Maitland of Lethington thought otherwise. Writing to Cecil (Oct. 25th, 1561) he says:
“You know the vehemency of Mr. Knox spreit, which cannot be brydled.... I wold wishe he shold deale with her more gently, being a young princess unpersuaded.”[359]
It was thought that Mary might be led to adopt the Reformation if she were only tenderly guided. When Mary’s private correspondence is read, when the secret knowledge which her co-religionists abroad had of her designs is studied and known, it can be seen how true was Knox’s reading of her character and of her intentions.[360] He stood firm, almost alone at times among the leading men, but faithfully supported by the commons of Scotland.[361]

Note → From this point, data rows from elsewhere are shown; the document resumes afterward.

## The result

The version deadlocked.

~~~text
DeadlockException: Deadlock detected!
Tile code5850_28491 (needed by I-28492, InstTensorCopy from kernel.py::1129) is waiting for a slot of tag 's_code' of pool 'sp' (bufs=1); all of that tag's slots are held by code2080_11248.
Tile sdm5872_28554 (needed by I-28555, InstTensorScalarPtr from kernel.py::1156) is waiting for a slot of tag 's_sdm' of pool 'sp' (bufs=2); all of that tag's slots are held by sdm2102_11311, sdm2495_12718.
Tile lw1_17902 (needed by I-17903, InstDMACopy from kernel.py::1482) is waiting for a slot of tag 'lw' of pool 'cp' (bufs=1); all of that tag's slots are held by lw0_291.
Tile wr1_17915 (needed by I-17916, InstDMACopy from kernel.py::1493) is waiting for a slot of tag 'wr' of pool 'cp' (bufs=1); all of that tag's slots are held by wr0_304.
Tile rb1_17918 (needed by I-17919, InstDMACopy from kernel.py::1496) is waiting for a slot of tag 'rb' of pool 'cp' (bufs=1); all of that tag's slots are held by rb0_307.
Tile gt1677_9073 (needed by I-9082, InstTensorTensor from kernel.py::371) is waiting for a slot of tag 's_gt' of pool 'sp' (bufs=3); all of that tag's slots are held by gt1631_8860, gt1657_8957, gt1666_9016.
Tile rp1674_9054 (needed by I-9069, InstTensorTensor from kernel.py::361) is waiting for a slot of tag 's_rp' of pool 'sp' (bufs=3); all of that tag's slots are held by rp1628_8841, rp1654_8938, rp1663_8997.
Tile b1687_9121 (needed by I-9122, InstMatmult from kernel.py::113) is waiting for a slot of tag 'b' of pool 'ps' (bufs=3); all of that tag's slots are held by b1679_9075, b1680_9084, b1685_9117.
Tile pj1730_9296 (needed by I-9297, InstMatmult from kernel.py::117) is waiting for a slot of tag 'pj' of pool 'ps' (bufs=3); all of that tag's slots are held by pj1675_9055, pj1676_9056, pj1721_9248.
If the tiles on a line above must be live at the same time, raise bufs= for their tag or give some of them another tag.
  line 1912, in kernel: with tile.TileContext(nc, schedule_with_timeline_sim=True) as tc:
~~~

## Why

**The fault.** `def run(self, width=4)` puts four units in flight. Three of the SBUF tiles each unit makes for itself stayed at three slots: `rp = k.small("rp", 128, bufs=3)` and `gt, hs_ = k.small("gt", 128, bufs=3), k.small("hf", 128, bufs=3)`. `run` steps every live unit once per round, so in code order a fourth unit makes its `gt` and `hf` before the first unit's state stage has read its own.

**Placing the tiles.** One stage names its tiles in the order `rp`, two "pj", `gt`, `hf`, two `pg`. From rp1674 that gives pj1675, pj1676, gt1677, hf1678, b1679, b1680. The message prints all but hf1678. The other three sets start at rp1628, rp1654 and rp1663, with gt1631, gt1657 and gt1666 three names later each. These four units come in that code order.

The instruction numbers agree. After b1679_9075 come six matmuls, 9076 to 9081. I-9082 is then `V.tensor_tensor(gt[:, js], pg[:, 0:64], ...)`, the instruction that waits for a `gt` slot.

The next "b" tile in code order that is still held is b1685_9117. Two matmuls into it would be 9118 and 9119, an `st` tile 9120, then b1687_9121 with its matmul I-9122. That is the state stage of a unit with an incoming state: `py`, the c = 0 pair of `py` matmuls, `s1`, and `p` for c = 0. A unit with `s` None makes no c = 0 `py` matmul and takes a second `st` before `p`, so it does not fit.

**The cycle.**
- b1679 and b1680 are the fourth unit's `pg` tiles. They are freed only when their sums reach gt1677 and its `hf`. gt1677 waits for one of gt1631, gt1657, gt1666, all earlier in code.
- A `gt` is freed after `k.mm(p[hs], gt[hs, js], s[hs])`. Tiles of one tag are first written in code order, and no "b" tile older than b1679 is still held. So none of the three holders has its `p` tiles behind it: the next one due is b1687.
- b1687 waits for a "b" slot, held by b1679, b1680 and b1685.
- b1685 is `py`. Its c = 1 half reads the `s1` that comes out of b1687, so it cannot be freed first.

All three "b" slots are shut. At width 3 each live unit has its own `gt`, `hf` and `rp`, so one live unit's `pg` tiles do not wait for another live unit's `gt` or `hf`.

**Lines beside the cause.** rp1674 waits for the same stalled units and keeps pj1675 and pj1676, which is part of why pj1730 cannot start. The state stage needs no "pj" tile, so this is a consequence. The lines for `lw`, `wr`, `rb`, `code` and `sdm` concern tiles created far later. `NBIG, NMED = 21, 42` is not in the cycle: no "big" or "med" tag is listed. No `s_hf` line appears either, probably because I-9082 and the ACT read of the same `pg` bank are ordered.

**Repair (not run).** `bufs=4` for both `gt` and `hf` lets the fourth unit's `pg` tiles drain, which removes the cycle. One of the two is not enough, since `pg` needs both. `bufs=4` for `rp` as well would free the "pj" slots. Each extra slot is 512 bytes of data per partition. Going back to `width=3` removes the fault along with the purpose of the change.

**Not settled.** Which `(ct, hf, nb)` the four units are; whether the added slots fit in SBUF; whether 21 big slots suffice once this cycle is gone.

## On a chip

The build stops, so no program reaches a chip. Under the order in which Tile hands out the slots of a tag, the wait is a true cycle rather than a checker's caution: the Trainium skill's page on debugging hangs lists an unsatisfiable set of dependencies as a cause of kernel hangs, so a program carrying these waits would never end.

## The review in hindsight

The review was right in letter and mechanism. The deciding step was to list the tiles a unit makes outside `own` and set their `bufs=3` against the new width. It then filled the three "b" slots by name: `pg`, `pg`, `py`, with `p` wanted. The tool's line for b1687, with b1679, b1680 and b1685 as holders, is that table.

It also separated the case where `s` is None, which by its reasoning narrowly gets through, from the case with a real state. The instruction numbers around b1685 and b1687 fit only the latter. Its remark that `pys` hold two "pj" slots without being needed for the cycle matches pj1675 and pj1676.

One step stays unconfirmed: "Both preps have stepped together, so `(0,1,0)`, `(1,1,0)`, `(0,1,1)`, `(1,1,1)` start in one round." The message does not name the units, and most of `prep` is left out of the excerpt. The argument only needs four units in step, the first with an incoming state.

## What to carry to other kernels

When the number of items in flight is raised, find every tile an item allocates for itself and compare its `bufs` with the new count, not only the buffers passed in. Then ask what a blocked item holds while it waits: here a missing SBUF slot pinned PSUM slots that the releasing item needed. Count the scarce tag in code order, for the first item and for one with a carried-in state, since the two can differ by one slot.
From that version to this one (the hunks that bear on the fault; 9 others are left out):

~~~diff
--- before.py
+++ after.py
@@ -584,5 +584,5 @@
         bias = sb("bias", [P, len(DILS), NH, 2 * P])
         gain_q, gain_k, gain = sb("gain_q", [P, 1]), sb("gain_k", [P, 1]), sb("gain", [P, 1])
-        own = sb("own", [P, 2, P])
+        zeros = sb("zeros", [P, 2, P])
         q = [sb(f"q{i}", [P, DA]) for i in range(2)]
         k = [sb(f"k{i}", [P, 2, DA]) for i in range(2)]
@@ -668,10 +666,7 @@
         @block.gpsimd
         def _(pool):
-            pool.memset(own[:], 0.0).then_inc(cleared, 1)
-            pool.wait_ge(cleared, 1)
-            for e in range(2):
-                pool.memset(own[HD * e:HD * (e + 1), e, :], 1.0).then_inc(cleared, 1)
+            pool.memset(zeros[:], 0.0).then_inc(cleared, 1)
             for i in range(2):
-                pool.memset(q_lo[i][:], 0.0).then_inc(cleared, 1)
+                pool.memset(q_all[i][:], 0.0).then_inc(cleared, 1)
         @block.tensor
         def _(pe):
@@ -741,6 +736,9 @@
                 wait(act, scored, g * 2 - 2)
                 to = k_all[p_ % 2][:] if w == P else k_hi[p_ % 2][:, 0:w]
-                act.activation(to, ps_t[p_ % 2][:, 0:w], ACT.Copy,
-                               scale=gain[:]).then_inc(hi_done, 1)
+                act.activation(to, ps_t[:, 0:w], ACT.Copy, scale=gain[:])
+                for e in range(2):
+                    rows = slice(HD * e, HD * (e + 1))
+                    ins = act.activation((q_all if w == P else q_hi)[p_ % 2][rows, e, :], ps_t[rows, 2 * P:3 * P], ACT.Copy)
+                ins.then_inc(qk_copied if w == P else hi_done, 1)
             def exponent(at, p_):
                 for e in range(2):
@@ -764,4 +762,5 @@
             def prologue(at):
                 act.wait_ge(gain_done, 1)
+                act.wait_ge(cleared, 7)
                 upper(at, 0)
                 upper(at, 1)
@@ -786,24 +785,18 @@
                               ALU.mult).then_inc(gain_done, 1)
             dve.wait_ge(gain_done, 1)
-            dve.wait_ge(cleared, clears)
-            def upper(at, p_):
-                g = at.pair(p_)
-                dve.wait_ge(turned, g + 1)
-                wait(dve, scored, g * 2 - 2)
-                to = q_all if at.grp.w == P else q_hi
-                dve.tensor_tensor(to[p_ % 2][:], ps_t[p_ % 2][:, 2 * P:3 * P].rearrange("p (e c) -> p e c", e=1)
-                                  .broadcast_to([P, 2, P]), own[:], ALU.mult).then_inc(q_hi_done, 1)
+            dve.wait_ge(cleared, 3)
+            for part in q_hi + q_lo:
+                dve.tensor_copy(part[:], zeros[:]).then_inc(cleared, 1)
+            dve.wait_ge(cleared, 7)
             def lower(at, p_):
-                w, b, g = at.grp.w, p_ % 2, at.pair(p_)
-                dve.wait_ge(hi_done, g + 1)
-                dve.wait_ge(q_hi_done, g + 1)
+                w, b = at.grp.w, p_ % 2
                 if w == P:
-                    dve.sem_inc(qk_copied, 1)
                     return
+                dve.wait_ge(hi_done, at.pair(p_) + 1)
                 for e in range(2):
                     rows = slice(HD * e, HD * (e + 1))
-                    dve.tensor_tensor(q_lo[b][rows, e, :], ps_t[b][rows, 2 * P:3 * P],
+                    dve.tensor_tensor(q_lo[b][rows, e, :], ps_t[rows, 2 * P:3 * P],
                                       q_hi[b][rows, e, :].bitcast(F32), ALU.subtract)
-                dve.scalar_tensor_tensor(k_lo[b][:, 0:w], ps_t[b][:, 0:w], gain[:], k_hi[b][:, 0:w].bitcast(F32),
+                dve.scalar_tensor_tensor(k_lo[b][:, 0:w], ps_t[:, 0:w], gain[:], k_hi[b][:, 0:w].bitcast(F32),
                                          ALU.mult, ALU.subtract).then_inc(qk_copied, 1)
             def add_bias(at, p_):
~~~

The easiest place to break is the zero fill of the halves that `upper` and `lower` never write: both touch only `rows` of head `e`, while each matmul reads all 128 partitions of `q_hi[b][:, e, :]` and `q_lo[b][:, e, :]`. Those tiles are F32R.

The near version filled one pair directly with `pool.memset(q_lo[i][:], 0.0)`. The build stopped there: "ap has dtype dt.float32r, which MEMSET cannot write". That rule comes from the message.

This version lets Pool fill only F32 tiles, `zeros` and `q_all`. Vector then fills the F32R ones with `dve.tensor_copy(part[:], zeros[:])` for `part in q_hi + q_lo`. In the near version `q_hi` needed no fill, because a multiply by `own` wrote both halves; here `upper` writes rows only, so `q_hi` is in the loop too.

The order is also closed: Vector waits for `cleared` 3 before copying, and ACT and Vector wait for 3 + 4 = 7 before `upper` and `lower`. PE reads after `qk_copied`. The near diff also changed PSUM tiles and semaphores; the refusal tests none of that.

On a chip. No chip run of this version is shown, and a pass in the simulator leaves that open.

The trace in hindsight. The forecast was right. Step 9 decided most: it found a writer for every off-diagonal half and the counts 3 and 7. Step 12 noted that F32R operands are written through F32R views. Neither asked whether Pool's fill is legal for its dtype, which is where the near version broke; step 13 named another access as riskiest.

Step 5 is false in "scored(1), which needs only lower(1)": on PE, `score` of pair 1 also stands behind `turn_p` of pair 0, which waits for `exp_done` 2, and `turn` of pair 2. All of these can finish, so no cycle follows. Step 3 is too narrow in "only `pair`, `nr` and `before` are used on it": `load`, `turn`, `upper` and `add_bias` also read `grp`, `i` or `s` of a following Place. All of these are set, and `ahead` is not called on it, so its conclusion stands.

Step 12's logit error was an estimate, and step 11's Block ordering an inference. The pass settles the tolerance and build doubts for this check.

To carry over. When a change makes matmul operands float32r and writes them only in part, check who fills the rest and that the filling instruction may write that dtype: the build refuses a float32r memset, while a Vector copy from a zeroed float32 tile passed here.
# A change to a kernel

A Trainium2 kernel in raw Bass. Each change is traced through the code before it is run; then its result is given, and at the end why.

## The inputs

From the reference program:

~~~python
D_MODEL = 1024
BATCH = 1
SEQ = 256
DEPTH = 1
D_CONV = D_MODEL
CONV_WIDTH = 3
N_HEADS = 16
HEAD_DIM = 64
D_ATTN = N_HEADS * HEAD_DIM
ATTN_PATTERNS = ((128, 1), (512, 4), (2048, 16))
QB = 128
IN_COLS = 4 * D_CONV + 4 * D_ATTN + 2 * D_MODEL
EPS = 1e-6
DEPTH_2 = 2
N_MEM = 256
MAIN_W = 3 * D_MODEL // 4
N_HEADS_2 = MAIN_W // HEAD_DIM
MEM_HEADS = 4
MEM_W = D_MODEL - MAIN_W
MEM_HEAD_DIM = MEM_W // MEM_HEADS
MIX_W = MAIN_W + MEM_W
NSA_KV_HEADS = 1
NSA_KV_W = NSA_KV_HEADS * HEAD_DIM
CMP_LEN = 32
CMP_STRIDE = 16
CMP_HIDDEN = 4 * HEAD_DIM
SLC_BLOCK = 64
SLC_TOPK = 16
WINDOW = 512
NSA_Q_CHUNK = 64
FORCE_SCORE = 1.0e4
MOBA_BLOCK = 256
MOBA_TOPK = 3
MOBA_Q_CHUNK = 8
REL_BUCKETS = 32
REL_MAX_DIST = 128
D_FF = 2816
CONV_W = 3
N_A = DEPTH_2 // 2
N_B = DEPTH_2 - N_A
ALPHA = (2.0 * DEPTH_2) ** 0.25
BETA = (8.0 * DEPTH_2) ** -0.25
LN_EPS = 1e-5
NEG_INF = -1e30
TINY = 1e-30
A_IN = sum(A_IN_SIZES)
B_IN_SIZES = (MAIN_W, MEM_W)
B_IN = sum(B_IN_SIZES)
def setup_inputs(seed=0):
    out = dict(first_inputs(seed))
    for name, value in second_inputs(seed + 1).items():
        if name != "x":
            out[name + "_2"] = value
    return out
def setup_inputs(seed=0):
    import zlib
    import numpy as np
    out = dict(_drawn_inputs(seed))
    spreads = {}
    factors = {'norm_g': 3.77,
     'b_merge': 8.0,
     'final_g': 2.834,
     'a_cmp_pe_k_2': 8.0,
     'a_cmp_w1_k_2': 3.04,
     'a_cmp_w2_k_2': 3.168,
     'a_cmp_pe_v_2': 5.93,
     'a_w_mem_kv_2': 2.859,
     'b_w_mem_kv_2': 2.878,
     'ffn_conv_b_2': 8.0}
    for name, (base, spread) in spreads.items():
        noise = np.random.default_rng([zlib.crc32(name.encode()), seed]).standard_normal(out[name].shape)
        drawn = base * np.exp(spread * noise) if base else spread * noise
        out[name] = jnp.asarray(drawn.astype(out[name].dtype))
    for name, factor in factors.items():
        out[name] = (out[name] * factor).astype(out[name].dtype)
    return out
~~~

Then began the struggle between the fascinating Queen, Mary Stuart, one of the fairest flowers of the French Renaissance, and the unbending preacher, trained in the sternest school of the Reformation movement—a struggle which was so picturesque, in which the two opponents had each such strongly marked individuality, and in which the accessories were so dramatic, that the spectator insensibly becomes absorbed in the personal side of the conflict, and is tempted to forget that it was part of a Revolution which was convulsing the whole of middle and western Europe.
A good deal has been written about the rudeness with which Knox assailed Mary in public and in private, and his conversations with her are continually referred to but seldom quoted in full. It is forgotten that it was Mary who wished to try her gifts of fascination on the preacher, just as Catherine de’ Medici tried to charm de Bèze before Poissy; that Knox never sought an interview; that he never approached the Court unless he was summoned by the sovereign to her presence; that he was deferential as a subject should be; and it was only when he was compelled by Mary herself to speak on themes for which he was ready to lay down his life that he displayed a sternness which monarchs seldom experience in those to whom they give audience. What makes these interviews stand forth in history is that they exhibit the first clash of autocratic kingship and the hitherto unknown power of the people. It was an age in which sovereigns were everywhere gaining despotic power, when the might of feudal barons was being broken, when the commonalty was dumb. A young Queen, whose training from childhood had stamped indelibly on her character that kingship meant the possession of unlimited autocratic privileges before which everything must give way, who had seen that none in France had dared dispute the will of her sickly, dull boy-husband simply because he was King, was suddenly confronted by something above and beyond her comprehension:
“‘What have ye to do,’ said sche, ‘with my marriage? Or what ar ye within this Commounwealth?’ ‘A subject borne within the same,’ said he, ‘Madam. And albeit I neather be Erle, Lord, nor Barroun within it, yitt hes God maid me (how abject that ever I be in your eyes) a profitable member within the same.’”[362]
Modern democracy came into being in that answer. It is curious to see how this conflict between autocratic power and the civil and religious rights of the people runs through all the interviews between Mary and Knox, and was, in truth, the question of questions between them.[363]
It is unnecessary to tell the story of the seven years of struggle between 1560 and 1567. In the end, Mary was imprisoned in Lochleven Castle, deposed, and her infant son, James VI., was placed on the throne. Lord James Stewart, Earl of Moray, was made Regent. The Estates or Parliament again voted the Confession of Faith, and engrossed it in their Acts. The Regent, acting for the sovereign, signed the Acts. The Confession thus became part of the law of the land, and the Reformed Church was legally recognised in Scotland.